Читать «Карло Гольдони. Комедии_Карло Гоцци. Сказки для театра_Витторио Альфьери. Трагедии» онлайн - страница 13

Карло Гоцци

Не меньшее воздействие оказало творчество Гольдони и на двух блистательных диалектальных поэтов Италии: миланца Порта и римлянина Белли.

У него они научились умению безошибочно использовать местный разговорный язык для воссоздания простонародных характеров, научились магии перевоплощения читателя в зрителя.

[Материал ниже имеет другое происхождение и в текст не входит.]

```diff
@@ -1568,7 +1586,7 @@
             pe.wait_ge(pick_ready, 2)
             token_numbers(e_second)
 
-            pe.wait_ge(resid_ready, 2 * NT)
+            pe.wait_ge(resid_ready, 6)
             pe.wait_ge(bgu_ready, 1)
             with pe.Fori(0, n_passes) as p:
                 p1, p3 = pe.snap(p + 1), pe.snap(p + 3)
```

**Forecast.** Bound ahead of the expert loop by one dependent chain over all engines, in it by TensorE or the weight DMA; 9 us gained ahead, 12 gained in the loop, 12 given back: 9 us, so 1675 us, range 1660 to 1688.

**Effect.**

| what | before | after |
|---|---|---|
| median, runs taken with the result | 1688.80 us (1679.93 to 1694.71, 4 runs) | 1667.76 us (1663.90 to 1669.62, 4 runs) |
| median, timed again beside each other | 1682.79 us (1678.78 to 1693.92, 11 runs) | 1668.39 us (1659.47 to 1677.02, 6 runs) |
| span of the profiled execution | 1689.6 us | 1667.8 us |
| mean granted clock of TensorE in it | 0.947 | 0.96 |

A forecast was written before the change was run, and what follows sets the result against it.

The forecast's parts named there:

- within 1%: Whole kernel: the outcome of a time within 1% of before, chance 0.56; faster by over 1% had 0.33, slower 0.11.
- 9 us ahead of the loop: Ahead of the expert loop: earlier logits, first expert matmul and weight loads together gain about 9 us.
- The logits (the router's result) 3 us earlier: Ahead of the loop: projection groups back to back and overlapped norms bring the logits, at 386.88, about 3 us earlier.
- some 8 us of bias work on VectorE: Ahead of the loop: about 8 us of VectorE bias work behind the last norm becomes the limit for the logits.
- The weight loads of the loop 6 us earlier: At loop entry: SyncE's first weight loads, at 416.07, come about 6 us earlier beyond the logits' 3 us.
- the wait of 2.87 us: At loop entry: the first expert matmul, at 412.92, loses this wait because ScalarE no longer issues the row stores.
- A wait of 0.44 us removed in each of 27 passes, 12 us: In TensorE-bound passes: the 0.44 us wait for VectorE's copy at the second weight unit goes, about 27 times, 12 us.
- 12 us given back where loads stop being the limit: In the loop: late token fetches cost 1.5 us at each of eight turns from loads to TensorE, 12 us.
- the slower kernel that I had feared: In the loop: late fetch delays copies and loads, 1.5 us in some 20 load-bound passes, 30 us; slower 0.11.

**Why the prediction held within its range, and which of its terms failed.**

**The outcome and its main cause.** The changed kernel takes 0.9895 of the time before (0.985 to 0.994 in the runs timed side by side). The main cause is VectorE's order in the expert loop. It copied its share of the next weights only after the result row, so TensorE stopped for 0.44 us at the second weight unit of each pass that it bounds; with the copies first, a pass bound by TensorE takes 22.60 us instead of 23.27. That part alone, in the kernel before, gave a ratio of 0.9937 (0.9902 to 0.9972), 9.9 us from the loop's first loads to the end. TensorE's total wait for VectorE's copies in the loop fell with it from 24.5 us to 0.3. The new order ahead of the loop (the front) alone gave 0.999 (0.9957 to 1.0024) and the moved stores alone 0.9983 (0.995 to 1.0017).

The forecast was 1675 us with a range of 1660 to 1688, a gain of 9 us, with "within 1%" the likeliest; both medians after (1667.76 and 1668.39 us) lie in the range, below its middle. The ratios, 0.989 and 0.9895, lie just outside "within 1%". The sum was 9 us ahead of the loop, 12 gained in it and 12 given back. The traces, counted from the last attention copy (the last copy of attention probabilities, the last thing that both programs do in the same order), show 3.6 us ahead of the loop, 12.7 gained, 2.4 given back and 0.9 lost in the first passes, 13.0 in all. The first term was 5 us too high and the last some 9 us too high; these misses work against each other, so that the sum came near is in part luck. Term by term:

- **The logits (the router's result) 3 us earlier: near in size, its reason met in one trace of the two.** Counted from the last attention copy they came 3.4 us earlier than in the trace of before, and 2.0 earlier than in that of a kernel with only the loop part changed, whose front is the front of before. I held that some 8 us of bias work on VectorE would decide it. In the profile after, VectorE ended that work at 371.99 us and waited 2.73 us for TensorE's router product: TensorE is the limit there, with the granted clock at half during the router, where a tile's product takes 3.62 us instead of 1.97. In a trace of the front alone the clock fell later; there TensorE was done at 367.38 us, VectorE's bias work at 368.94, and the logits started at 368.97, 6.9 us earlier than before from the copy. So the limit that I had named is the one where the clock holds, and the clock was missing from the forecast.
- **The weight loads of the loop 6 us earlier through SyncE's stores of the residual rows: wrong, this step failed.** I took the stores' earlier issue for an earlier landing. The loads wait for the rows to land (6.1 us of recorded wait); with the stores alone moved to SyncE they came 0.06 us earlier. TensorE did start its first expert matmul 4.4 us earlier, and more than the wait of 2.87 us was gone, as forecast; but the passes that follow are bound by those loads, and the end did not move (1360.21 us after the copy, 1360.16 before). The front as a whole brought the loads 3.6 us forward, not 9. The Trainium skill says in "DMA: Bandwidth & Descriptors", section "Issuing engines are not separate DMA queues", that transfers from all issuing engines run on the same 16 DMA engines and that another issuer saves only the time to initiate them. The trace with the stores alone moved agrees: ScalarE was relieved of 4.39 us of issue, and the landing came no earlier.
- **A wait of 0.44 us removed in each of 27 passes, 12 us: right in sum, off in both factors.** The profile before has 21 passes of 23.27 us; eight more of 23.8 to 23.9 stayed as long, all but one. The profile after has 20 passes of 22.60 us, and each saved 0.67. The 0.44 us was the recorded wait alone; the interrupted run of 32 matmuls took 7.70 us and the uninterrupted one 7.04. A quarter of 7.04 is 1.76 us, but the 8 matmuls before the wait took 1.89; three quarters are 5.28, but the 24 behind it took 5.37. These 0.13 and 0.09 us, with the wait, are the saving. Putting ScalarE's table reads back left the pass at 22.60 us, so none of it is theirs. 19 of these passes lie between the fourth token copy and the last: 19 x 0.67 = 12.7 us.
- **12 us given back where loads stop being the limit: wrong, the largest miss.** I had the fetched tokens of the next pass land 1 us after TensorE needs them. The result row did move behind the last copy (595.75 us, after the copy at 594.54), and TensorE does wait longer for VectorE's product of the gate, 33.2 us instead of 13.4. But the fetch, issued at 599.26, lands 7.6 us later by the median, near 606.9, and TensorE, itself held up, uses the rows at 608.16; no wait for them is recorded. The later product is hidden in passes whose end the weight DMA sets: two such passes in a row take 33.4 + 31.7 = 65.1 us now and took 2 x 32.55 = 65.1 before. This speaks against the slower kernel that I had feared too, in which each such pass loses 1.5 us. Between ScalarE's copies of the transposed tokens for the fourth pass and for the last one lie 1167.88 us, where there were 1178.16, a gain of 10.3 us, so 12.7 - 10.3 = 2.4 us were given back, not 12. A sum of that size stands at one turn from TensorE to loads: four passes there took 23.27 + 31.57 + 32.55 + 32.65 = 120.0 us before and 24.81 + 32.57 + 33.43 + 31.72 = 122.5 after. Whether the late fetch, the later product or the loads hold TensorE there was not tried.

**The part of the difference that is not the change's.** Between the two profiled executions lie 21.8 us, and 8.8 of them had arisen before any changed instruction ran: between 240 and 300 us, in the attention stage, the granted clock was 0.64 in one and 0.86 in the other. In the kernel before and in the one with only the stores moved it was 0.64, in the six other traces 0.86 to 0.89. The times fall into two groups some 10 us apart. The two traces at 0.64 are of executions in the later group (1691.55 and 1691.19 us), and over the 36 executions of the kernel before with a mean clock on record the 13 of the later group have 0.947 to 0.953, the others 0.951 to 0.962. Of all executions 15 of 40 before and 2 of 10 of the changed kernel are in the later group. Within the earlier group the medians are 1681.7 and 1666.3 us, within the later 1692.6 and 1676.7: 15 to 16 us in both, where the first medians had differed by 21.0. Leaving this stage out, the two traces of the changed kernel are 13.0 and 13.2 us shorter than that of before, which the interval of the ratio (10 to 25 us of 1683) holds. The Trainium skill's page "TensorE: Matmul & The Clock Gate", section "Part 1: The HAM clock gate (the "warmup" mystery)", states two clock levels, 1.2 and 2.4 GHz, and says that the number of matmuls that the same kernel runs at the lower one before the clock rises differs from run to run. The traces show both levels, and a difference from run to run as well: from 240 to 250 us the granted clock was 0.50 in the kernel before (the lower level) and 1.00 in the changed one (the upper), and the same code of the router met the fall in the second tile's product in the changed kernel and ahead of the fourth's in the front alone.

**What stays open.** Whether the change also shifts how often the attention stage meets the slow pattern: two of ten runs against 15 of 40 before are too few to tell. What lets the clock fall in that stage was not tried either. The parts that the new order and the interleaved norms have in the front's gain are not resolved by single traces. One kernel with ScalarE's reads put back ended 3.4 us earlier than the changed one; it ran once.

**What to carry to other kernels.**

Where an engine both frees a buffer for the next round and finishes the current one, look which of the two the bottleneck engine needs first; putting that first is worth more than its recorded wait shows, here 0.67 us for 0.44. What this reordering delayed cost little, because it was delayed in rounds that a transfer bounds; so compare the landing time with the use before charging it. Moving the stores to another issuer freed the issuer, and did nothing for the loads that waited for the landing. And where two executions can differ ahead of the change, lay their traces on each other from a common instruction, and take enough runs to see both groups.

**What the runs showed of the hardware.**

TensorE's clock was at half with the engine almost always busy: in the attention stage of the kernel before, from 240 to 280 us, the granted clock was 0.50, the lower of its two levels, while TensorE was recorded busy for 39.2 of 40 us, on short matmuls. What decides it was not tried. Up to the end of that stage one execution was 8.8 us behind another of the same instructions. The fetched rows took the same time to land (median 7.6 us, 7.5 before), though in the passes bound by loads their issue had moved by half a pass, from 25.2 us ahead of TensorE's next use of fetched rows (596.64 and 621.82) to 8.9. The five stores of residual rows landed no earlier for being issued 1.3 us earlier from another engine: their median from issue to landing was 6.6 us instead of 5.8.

Из воспоминаний П. В. Анненкова («Н. В. Гоголь в Риме летом 1841 г.») мы знаем, что «Гоголь весьма высоко ценил итальянского писателя» и довольно часто посещал в то лето заезжую труппу, дававшую пьесы Гольдони. Существенно в этом свидетельстве П. В. Анненкова указание на причину частого посещения. Ходили они туда с Гоголем не ради «первой любовницы», «красавицы в полном смысле слова», не ради «очень хорошего jeune premier», «а более ради старика Гольдони, который, по весьма спокойному, правильному развитию сложных завязок в своих комедиях, составлял противоположность с путаницей и небывальщиной французского водевиля». Объяснение Анненкова довольно невнятное, но смысл понять можно. По всей вероятности, Гоголю были по душе незатейливые, «берущие быка за рога» зачины гольдониевских пьес. Не так ли и сам Гоголь любил начинать свои комедии? «Не приходила сваха?» («Женитьба»); «Что ты, оглох?» («Утро делового человека»); «Что это у меня? точно отрыжка! вчерашний обед засел в горле…» («Тяжба»); «Я пригласил вас, господа…» («Ревизор»). Любая из них вполне бы устроила Гольдони. Вовсе не настаивая, по причине неуместности, на каких-либо параллелях между драматургией Гоголя и Гольдони, хочу только напомнить, что, судя по отрывку Гоголя «Рим» и описаниям итальянской жизни, которые он оставил в своих письмах, мир гольдониевских комедий был Гоголю люб и близок.

Весьма возможно, что связующим звеном между Гоголем и Гольдони был не кто иной, как Белли, другом и поклонником которого являлся Гоголь. Впрочем, тема эта уже совсем специальная и в гоголиане даже еще не поднятая. Интересна она тем, что решение ее могло бы помочь уяснению зачастую трудно уловимых литературных скрещений и взаимозависимостей. А они-то и превращают в конце концов движение всемирной литературы в единый творческий процесс.

Карло Гоцци

(1720–1806)

«Вооружившись за мнимые заслуги похвалами, коих добиваются любыми средствами обман и лицемерие… Гольдони утверждал, что огромный успех его театральных пьес лучше всего свидетельствует об его действительных заслугах и что одно дело заниматься тонкой словесной критикой, а другое — писать вещи, всеми признанные и приветствуемые толпой на публичных представлениях… Тогда я, нисколько не чувствуя себя уязвленным, высказал однажды мысль, что театральный успех не может определять качества пьесы и что я берусь достигнуть гораздо большего успеха сказкой «О любви к трем апельсинам», которую бабушка рассказывает своим внучатам, переделав ее в театральное представление».

Так — если верить словам Гоцци — родились его десять сказок для театра. Гоцци пытается уверить читателя, что начал он писать свои сказки (или «фьябы») «на спор», в чисто полемических целях, желая доказать противникам, что успехом, у публики будет пользоваться любой вздор, лишь бы он обладал качеством новизны: «Недоверчивые усмешки и колкости только разожгли мое упрямство и заставили меня приняться за это своеобразное испытание».